Using rare travel writings, she charts how gendered experiences of travel are inscribed in text.

Julia's work analyses the relationship between government, law and civil society in Western Europe in the late nineteenth and early twentieth centuries.

Her research interests include questions related to migration and the state. Migration has posed a key issue for questions of inclusion and exclusion related to the welfare state, which is addressed in her first book. When have immigrants been entitled to social security, and why? Can individuals take rights to social welfare with them if they travel across borders -- whether local, regional or national?

Migration has also proven a conundrum for marriage and family law, which is the subject of Julia's current book project. How does family law work in practice for couples from two different countries, or for families that move from one country to another? This was a critical issue in the late nineteenth and early twentieth century, but it remains a contested topic to the present.

Colin works on the history of Ireland from the late eighteenth century to the recent Northern Ireland 'Troubles'.
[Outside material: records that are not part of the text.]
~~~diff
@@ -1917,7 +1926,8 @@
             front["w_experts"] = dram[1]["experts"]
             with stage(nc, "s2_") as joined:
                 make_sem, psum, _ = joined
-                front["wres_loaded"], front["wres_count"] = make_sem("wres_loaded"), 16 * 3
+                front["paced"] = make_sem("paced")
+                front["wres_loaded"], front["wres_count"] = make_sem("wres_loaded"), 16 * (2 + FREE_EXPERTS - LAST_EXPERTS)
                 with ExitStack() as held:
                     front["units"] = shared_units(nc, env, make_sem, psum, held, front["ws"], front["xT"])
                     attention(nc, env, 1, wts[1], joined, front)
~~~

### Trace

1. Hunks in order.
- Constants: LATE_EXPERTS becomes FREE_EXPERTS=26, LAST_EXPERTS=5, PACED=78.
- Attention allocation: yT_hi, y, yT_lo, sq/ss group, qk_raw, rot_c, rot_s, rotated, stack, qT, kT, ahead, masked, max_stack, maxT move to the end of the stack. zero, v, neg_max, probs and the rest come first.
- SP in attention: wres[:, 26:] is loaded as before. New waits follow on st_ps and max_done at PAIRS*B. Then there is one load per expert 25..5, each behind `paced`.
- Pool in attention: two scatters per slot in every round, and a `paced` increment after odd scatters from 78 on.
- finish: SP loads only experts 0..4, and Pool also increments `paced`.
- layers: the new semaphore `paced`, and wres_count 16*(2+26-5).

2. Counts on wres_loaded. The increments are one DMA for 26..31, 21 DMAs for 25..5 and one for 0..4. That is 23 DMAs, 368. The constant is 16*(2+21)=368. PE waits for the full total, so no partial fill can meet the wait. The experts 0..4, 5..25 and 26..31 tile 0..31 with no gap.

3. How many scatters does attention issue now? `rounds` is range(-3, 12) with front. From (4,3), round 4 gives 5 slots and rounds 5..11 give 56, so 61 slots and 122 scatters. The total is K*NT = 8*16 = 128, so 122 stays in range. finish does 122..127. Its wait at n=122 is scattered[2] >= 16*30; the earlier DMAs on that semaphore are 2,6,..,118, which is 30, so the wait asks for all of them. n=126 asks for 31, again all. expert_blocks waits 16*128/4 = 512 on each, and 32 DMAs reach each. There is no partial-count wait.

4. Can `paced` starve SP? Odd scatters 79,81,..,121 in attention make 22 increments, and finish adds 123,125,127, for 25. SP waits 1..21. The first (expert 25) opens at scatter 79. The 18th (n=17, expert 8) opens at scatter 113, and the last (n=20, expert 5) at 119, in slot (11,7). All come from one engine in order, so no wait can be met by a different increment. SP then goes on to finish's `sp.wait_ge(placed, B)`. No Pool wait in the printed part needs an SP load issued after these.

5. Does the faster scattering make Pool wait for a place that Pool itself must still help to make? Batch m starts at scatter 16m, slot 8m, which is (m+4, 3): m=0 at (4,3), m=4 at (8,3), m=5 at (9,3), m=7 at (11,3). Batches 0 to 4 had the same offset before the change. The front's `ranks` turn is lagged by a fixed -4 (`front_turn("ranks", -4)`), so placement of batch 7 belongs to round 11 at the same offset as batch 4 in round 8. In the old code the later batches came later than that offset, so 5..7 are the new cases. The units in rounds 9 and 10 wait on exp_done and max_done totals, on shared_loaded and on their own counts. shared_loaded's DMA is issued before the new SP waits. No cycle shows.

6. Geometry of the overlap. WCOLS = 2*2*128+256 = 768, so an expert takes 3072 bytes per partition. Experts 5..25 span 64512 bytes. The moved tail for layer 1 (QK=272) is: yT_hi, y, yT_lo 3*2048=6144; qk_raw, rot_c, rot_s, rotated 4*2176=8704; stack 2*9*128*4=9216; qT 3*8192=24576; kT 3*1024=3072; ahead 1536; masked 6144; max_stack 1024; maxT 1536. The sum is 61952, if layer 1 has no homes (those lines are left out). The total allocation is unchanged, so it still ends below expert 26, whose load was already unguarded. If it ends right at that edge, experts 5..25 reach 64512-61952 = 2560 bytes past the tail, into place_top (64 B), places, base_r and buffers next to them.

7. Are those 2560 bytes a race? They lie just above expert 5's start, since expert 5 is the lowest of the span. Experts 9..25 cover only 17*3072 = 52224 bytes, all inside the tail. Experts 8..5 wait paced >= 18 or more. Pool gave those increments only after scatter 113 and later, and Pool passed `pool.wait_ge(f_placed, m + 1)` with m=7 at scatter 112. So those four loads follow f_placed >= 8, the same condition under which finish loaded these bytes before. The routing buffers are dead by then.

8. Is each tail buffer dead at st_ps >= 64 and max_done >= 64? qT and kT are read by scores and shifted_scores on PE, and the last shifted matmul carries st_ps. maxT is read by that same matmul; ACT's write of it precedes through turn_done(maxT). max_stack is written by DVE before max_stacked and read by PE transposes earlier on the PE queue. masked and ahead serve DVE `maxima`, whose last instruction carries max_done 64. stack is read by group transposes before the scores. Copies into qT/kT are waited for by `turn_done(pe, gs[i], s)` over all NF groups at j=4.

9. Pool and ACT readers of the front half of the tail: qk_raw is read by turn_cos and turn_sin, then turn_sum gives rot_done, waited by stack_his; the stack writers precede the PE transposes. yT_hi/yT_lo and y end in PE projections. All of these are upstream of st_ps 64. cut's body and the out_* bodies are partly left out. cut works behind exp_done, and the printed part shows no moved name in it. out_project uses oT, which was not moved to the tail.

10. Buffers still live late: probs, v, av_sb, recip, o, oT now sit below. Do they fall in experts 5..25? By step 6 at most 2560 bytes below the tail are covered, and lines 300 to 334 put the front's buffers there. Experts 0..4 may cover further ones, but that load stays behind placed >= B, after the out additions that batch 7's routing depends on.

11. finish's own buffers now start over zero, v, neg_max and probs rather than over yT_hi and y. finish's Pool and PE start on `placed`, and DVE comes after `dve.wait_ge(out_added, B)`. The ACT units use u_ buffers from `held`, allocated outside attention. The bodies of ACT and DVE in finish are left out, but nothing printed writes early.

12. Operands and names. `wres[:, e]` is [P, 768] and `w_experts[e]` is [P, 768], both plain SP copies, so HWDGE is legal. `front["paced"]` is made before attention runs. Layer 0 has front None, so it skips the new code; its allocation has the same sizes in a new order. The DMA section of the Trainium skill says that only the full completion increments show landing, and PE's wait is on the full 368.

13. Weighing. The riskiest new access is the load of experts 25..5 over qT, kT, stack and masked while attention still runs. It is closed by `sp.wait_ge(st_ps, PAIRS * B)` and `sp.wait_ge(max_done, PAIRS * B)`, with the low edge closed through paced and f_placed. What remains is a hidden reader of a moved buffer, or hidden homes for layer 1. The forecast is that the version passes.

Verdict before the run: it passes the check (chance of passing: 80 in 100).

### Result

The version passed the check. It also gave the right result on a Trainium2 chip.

The history of Ireland cannot be told with the history of migration, and one theme that he has developed an interest in is the experiences of the Irish in Britain, especially in the nineteenth century. This involved crossing national boundaries, but within the same state, which triggered complex politically, social and literary responses.

Colin has charted some of these in his article, ''Citizens of nowhere: longing, belonging and exile among Irish Protestant writers in Britain, c.1830-1970', Irish Studies Review, vol. 24, no, 3 (2016), pp. 255-74.

Martial has developed an interest in migration from two perspectives: his work on medieval communities and their relationship, on the one hand, and his focus on the role of exiled scholars in the invention of modern scholarship on the Middle Ages, the Renaissance and, more generally, in the Humanities and Social Sciences.

His publications on migration touch on migration and exile in the Middle Ages, Early Modernity and among twentieth-century scholars as well as on the imagination of migration and exile its role in the divide between the medieval and the modern period, the constitution of modern historiography, archaeology and anthropology and the invention of comparative religious history.

Martial aims to investigate the relationship between migration, both real and imagined, and the making of medieval Europe.

Casey’s research focuses on how the experience of involuntary migration influences the development of ethnic, national, and religious identity in the ancient Near East. To understand the impact of involuntary migration it is necessary to give involuntary migrants themselves a voice.

The Hebrew Bible offers a unique opportunity to do so since it is an exceptional archive of testimony from involuntary migrants in the ancient Near East about their experience and its impact upon them. Therefore, Casey’s current research explores such texts as the book of Genesis through themes suggested by the study of forced migration.

Foregrounding involuntary migration will yield new exegetical insights on them, offer new evidence for reconstructing Israelite history, and support a fresh perspective on how to study migration across the ancient world.